Maine Art Museum Trail Film, 2008
The Bates College Museum of Art is the subject of a half-hour profile in the television series The Maine Art Museum Trail, an original production of the Maine Public Broadcasting Network. The program premiered on Saturday, Aug. 20, on the stations of MPBN and will be screened in the Olin Arts Center on dates TBA.
The program explores the museum’s role as a resource and nexus for explorations of art and visual culture — a “laboratory” for the visual arts that serves the college and the community.Featured prominently is the Marsden Hartley Memorial Collection, composed of art and documentary materials by or about this pioneering American modernist, a Lewiston native. The collection, donated 50 years ago, gave the museum its start. Museum director Mark Bessire discusses Hartley’s influence, which is evidenced in part by how many of his contemporaries were attracted to Maine because of him — artists such as Carl Sprinchorn, who is also featured in the program, and Vinalhaven pop artist Robert Indiana, who has devoted years to creating the painting series “The Hartley Elegies” (which will be the subject of a museum exhibition opening Oct. 1).

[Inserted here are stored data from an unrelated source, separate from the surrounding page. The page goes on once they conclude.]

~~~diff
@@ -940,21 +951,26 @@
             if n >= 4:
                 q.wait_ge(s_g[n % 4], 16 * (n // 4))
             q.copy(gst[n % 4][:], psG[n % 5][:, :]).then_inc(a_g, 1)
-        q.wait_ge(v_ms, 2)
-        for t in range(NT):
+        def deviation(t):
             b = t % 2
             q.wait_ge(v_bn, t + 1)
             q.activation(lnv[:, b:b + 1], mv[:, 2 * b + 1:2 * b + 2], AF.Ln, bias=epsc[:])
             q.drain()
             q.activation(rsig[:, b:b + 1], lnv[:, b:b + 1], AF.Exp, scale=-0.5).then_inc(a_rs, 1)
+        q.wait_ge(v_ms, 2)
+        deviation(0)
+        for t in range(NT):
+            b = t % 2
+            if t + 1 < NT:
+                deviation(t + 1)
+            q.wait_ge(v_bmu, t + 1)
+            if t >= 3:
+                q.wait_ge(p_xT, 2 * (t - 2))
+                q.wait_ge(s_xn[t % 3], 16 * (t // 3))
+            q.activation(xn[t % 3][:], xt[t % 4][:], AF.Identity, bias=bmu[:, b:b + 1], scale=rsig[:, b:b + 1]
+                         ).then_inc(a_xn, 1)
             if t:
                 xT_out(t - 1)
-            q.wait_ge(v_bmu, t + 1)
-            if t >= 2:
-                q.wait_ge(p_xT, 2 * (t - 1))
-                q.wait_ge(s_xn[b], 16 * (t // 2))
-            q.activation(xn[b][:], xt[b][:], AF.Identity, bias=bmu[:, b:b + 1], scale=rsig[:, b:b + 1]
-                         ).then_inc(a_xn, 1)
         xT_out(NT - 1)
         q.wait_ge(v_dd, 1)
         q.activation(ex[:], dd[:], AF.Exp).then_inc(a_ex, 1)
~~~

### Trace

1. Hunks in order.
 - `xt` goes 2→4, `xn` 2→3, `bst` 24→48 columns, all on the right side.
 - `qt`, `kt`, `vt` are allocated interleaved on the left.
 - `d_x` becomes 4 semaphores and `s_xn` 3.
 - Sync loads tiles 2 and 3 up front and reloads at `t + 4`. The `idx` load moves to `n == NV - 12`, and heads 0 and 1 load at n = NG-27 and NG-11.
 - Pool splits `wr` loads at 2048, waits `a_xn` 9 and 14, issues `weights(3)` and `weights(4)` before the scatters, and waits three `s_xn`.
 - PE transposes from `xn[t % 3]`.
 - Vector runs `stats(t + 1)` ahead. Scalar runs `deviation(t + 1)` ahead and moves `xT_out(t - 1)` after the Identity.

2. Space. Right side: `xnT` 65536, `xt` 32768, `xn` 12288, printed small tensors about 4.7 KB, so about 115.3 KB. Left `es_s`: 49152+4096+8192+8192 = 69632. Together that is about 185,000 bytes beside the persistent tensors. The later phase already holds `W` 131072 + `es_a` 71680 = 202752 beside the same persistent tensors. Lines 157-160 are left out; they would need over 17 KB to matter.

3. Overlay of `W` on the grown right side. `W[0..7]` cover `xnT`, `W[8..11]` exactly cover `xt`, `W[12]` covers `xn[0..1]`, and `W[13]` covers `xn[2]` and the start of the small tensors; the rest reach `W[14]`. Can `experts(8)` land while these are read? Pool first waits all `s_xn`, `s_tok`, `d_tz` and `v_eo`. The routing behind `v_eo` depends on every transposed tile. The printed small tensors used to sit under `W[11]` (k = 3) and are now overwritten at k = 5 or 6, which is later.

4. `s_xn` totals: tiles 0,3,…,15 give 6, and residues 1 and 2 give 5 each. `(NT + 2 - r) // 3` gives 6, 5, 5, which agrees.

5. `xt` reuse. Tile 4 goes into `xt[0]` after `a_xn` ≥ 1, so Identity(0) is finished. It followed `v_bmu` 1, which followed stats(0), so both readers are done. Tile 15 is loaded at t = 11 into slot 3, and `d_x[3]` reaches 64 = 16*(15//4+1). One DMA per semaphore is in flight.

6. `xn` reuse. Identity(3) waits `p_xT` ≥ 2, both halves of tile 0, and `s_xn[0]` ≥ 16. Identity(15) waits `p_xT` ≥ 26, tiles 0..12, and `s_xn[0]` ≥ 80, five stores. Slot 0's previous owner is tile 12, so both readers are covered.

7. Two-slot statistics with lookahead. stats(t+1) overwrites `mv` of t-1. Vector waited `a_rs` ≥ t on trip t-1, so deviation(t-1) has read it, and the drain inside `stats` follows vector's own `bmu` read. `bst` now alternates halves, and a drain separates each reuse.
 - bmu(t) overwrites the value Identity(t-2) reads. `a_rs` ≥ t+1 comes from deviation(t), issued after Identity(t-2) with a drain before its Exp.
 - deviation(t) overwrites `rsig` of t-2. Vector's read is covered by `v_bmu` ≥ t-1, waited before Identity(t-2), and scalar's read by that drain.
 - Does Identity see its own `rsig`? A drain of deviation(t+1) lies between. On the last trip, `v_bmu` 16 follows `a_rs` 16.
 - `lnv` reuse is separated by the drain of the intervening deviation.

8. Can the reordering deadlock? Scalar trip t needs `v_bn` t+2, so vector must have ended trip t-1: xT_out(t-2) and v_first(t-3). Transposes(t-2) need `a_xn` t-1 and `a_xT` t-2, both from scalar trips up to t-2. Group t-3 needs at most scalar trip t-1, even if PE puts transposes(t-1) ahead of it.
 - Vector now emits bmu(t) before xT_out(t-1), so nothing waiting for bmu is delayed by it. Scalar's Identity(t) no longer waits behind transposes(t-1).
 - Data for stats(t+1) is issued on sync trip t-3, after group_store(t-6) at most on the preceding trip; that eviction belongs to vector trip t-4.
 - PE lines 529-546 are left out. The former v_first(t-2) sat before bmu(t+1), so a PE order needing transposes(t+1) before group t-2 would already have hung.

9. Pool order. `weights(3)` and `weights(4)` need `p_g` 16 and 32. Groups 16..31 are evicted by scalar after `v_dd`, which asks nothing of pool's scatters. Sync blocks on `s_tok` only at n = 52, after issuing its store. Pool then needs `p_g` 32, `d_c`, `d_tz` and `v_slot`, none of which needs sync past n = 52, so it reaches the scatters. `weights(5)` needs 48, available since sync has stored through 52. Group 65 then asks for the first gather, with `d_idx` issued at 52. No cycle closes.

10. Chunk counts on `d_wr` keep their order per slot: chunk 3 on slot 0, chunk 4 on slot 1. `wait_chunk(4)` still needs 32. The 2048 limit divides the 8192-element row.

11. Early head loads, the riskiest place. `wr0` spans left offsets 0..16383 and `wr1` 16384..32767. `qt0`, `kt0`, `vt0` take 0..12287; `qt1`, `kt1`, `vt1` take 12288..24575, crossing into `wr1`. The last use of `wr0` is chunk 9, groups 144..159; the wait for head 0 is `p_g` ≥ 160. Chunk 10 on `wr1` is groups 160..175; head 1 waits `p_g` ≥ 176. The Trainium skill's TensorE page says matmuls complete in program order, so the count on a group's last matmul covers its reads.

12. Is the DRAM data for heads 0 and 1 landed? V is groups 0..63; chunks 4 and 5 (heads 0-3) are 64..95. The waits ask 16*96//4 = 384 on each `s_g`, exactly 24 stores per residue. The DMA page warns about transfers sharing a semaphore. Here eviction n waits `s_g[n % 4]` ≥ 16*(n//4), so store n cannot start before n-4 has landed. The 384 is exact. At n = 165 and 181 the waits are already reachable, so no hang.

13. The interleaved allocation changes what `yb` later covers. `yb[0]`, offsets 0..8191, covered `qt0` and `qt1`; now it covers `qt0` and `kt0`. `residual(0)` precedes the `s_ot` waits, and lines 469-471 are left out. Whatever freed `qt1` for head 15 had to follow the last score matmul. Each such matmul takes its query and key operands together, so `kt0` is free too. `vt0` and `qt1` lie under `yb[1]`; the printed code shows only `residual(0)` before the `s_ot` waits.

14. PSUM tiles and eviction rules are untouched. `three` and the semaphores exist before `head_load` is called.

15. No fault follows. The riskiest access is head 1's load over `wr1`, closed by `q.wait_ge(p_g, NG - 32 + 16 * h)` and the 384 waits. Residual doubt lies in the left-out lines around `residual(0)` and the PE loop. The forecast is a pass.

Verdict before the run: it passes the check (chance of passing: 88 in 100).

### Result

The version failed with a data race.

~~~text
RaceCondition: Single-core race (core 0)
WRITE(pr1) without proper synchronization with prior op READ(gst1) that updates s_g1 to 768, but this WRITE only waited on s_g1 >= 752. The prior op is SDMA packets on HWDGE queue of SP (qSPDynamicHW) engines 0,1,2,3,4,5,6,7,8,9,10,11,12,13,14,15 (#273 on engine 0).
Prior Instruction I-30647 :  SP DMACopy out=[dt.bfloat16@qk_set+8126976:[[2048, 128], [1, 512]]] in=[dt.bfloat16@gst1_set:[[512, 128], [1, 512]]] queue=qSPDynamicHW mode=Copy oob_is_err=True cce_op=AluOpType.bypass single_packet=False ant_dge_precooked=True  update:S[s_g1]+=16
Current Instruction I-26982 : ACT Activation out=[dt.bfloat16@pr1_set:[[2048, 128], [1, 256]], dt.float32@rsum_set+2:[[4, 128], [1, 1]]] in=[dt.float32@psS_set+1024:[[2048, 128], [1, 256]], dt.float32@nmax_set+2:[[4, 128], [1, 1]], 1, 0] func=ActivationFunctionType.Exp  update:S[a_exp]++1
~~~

Also examined is performance art at Bates College, which is the academic home of William Pope.L, one of the country’s preeminent performance artists. A segment depicts his students engaging their unwitting peers in a dialogue on race and the effects of globalization as part of a piece called The Black Factory, which has toured the East this summer.
Founded in the 1990s as a way to heighten awareness of Maine’s rich history in the visual arts and design, the Maine Art Museum Trail links the state’s seven best-known art institutions. In addition to the Bates museum, they are: the Farnsworth Art Museum, Rockland; the Bowdoin College Museum of Art, Brunswick; the Colby College Museum of Art, Waterville; the Ogunquit Museum of American Art; the Portland Museum of Art; and the University of Maine Museum of Art, Bangor.
The Bates installment is the sixth in the MPBN series, which debuted in 2003. The purpose of the series, according to executive producer Barbara Noyes Pulling, is to “provide a video showcase of the wide variety of artistic talent, high-quality art collections and top-notch museum facilities in Maine, [which exist] in outsize proportion to the state’s small population.”